Traditional model of palliative care

Palliative care traditional model

Current model of palliative care

Palliative care current model


Palliative care is being employed much earlier in the management of chronic disease, particularly for help in managing symptoms. Palliative care can also be used alongside disease modifying treatments. Palliative care does not mean ‘end of life’ care only.

Talking about an uncertain future can be difficult for both patient and healthcare professional. We know from the research evidence that patients expect healthcare practitioners to tell them what they think they should know. We also know that healthcare practitioners are fearful of bringing up discussions about the future and dying for fear of upsetting their patients. We also know that patients who are fearful for the future can become anxious and depressed (Parker et al 2007). Both healthcare practitioner and patient tend to focus on the physical things of illness and treatment and avoid discussions about the future and ‘hope for the best’.

It is important for anyone with a serious, life-limiting illness to know that there is support and help available whatever happens. There is a framework of policies that have been developed by the department of health to support people as they approach the end of their lives.

Advance Care Planning

This is the process whereby a discussion takes place between an individual and their care provider about what they would want if they were to deteriorate. This discussion can include their family or a friend if they want it. The discussion is recorded by writing it down, it should be reviewed regularly and communicated to all key care providers. It is not legally binding but may give the opportunity to discuss other legally binding issues such as advance decision to refuse treatment or power of attorney for financial and health and social care.

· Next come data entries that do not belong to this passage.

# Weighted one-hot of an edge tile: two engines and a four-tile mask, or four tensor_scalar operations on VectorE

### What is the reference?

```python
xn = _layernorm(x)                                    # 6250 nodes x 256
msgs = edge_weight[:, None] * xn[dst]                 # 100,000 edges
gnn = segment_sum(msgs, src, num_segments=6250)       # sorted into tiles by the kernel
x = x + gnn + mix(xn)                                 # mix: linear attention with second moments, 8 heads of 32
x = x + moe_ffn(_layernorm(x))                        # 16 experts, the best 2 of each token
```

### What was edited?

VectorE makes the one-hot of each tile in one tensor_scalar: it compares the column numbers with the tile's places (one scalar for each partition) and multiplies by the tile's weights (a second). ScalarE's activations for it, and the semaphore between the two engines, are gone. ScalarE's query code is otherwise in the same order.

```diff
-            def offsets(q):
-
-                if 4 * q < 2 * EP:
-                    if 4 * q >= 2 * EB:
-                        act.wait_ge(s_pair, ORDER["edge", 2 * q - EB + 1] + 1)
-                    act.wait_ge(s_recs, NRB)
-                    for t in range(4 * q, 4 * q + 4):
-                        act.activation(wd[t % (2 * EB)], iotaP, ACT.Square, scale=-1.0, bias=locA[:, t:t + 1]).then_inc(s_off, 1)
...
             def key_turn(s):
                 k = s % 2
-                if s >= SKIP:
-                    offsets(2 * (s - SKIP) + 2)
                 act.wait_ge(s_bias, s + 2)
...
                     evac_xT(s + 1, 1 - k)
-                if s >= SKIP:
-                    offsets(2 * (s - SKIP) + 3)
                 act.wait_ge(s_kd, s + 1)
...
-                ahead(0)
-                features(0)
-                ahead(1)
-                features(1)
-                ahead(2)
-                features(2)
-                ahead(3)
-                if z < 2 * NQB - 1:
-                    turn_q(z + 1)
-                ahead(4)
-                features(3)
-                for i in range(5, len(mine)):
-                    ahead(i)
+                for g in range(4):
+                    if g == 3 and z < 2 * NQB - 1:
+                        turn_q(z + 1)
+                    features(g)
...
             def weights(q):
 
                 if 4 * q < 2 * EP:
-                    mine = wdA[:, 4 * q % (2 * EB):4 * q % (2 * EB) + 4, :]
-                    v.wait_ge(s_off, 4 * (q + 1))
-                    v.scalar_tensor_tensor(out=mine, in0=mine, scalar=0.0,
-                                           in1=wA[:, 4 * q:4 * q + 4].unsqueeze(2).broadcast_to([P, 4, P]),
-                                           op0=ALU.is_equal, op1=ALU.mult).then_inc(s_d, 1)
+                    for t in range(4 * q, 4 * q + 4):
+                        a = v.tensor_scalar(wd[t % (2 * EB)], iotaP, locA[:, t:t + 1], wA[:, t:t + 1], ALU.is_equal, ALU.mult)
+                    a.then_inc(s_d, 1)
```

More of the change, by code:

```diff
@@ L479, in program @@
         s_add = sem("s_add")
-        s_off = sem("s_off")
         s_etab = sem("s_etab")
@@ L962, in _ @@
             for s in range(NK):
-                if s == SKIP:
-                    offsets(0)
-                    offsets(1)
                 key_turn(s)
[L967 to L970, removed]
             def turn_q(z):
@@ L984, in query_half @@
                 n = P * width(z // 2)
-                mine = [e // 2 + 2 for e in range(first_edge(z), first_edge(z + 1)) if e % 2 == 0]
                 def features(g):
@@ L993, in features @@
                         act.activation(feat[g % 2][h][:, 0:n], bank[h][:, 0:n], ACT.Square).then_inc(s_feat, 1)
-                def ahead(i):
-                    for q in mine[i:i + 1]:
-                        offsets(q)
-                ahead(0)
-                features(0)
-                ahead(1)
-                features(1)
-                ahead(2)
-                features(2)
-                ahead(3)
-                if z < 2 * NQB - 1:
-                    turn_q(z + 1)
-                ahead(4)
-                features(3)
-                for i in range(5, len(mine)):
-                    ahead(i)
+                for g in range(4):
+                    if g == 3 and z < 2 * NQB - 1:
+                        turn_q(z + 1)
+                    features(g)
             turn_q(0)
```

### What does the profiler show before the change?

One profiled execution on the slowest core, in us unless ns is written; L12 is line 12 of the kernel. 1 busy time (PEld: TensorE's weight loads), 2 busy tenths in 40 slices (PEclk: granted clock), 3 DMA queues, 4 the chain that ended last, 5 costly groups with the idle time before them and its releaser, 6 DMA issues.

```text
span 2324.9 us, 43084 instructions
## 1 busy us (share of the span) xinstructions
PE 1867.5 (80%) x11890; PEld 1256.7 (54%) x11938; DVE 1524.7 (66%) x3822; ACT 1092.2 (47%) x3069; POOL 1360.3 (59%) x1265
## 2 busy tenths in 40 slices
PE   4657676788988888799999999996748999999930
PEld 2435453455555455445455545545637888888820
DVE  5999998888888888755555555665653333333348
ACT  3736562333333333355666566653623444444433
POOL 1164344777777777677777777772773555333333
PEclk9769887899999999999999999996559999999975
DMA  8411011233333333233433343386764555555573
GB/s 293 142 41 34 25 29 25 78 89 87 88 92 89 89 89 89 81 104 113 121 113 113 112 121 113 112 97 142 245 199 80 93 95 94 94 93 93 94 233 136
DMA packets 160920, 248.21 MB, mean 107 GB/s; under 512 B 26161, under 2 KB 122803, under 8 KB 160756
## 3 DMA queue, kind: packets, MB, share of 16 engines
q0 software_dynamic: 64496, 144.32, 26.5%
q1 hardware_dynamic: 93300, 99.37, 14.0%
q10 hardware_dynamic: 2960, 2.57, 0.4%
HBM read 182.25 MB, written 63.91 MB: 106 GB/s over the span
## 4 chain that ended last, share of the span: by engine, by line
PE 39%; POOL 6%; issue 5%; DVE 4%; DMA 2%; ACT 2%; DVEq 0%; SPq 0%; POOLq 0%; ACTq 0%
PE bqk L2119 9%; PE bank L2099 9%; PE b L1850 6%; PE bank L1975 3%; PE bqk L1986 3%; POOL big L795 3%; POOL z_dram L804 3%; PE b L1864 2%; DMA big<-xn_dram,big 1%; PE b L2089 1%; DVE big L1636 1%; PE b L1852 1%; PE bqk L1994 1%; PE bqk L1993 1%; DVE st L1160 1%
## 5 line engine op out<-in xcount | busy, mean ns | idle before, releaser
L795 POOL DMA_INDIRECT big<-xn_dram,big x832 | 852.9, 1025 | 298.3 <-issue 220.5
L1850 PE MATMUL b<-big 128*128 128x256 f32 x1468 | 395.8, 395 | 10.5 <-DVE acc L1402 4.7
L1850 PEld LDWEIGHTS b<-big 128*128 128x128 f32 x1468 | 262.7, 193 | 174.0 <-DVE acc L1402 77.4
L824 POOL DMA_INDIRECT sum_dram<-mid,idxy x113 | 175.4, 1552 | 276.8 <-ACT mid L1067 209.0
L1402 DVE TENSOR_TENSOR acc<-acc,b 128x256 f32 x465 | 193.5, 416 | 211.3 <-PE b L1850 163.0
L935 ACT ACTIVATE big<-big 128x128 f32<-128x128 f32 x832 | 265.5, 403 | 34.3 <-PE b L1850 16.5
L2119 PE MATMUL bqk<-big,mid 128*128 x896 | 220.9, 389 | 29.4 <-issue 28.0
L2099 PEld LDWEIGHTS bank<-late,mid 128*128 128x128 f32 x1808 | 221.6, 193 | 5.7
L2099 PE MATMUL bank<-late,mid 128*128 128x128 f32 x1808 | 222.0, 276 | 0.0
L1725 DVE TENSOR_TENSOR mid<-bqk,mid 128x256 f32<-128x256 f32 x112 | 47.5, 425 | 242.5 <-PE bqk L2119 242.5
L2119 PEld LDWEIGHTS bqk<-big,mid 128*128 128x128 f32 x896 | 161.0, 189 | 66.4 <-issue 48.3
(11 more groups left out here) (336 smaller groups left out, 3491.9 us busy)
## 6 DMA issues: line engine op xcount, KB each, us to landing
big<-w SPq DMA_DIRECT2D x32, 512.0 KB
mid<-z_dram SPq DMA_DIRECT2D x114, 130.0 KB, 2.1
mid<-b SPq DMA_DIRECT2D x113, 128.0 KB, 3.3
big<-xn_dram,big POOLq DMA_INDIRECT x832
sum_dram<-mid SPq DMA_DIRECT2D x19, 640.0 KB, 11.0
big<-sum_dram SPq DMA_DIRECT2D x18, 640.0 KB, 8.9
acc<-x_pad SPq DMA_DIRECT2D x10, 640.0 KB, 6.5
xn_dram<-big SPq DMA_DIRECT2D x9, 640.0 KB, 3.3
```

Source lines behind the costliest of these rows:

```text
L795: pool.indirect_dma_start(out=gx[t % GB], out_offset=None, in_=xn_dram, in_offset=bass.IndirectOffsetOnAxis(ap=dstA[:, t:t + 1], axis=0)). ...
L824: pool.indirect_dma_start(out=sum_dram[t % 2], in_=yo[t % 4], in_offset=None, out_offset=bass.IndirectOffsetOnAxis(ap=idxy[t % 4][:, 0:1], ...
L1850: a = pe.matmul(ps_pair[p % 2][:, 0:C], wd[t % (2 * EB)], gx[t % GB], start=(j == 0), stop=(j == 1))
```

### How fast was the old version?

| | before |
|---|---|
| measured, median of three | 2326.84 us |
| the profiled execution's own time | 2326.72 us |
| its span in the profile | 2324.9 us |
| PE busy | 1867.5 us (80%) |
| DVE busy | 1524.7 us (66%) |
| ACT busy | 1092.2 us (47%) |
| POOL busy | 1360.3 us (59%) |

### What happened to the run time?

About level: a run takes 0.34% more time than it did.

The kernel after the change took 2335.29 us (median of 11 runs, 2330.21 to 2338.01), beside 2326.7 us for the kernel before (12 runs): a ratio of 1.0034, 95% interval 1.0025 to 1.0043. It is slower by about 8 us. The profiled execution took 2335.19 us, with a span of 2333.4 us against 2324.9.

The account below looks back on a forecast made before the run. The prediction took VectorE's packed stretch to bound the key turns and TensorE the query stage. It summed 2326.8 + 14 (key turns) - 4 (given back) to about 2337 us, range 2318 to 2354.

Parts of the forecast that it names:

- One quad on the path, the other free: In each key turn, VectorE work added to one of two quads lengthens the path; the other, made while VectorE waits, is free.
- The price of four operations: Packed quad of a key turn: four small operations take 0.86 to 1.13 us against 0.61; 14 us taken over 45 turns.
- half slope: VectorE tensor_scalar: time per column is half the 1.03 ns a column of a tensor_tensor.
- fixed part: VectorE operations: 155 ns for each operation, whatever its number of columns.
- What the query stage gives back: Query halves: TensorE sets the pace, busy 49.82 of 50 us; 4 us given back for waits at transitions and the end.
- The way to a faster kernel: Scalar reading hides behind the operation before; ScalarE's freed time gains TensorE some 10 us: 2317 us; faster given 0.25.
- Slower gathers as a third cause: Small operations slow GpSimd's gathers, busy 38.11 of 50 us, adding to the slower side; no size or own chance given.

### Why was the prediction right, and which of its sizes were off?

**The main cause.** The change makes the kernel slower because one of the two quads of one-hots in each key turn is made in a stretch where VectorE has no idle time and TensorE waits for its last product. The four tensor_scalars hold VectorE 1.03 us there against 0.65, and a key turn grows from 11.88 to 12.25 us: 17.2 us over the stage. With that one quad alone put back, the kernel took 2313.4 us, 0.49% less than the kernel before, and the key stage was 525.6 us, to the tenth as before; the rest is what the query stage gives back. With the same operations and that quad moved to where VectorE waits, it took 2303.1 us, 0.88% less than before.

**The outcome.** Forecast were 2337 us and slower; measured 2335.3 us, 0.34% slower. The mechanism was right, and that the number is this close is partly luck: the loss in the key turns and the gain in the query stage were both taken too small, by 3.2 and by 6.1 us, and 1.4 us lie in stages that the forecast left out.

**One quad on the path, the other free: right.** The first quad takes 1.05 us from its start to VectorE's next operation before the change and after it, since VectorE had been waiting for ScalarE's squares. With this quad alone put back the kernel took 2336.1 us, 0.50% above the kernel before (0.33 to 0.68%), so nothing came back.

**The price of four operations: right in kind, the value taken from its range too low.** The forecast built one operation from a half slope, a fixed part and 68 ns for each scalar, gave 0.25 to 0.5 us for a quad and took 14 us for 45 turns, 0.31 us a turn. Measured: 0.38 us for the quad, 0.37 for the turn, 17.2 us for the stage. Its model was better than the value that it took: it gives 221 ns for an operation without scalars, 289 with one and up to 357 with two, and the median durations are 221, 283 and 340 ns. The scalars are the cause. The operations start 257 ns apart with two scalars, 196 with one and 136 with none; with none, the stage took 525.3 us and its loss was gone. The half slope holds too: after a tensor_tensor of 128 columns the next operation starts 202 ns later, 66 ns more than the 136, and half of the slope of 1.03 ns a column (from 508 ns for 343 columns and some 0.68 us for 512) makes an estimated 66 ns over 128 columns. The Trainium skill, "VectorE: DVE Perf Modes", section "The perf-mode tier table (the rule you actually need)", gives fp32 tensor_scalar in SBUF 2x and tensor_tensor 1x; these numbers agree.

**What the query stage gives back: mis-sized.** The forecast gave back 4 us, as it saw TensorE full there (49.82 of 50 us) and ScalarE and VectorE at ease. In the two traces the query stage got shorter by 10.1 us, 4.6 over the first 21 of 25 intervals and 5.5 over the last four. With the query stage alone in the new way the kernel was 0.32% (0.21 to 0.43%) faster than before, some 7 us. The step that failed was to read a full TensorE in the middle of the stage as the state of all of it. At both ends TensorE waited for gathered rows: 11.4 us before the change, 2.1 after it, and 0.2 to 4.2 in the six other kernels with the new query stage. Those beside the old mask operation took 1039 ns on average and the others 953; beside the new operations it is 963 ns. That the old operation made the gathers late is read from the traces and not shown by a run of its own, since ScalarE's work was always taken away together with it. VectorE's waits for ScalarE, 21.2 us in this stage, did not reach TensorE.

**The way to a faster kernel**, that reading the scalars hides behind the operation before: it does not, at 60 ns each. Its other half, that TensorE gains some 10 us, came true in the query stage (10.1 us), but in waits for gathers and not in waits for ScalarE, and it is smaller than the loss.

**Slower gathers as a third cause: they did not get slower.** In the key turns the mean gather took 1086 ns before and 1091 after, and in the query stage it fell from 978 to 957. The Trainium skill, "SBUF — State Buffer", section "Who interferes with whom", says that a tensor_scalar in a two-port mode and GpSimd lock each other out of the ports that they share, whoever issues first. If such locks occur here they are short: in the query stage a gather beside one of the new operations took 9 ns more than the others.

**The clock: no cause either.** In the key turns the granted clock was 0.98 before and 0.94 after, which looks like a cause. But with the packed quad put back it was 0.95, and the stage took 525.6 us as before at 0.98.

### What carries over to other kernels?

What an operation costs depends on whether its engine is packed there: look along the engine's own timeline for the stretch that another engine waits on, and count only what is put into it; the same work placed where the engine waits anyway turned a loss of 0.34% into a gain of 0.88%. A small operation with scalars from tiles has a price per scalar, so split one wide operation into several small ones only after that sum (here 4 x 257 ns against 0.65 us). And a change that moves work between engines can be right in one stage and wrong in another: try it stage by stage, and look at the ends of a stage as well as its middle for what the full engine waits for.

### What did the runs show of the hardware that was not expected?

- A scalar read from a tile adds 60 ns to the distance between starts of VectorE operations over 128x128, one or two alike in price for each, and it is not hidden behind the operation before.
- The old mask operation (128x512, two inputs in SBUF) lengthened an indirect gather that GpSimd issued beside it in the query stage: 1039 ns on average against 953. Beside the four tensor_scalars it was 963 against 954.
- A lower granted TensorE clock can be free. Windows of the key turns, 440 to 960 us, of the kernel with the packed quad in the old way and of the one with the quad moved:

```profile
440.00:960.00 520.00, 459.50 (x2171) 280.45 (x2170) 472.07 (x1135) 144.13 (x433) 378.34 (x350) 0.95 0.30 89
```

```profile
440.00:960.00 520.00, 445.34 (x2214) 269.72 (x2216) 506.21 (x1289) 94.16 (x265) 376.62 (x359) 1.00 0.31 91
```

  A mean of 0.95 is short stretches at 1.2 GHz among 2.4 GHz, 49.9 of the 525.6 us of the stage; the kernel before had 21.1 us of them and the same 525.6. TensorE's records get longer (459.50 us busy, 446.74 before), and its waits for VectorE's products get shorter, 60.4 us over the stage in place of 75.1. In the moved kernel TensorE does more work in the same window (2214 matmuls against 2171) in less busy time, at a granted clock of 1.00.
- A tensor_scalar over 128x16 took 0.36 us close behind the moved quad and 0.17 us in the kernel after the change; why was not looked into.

Preferred Priorities for Care

This is an opportunity for a person to write down and keep with them what they would like, in the event that their illness deteriorates, what they would like to happen to them. It is something they can keep, review and amend as necessary. They can talk to their family and healthcare team about it and let people know that they have a Preferred Priorities of Care. It is not legally binding, but will be taken into account when planning care and will aid both the healthcare team and family to make decisions about future care.

Gold Standards Framework

The Gold Standards Framework is also known as the GSF or palliative care register. This allows general practitioners to identify those patients who might need more care as they are approaching advancing illness. Those patients once placed on this register will be nominated a key professional to co-ordinate all their health and social care. It will mean that their needs will be regularly discussed by the GP practice in an attempt to maximise the community support available, to ensure that they receive best care. The care may involve a nurse, an occupational therapist, a social worker, and the palliative care team.


Most people will have thought about making a will to ensure that their possessions and money are taken care of as they wish, once they die. However, very few people will consider making an advance care plan to ensure how they are taken care of if their health deteriorates and they cannot make decisions for themselves.

These decisions inevitably become the responsibility of their family and those closest to them for those people to guess what they might have wanted should they be capable of making that decision for themselves. Most people leave this important decision up to chance. Families and friends have to guess what to do, when they are emotionally upset and distraught themselves.

Talking about death and dying does not bring death any closer. Hoping for the best is fine, but planning for the worst, is something we should all consider. It means those closest to us will not have to guess what we might want. Making an advance care plan, like a will, is something that is important to us all. Once done, it can be ‘parked’ and we can forget about it. We can remain hopeful, but confident in the fact that we have set in place plans for the future whatever that might be.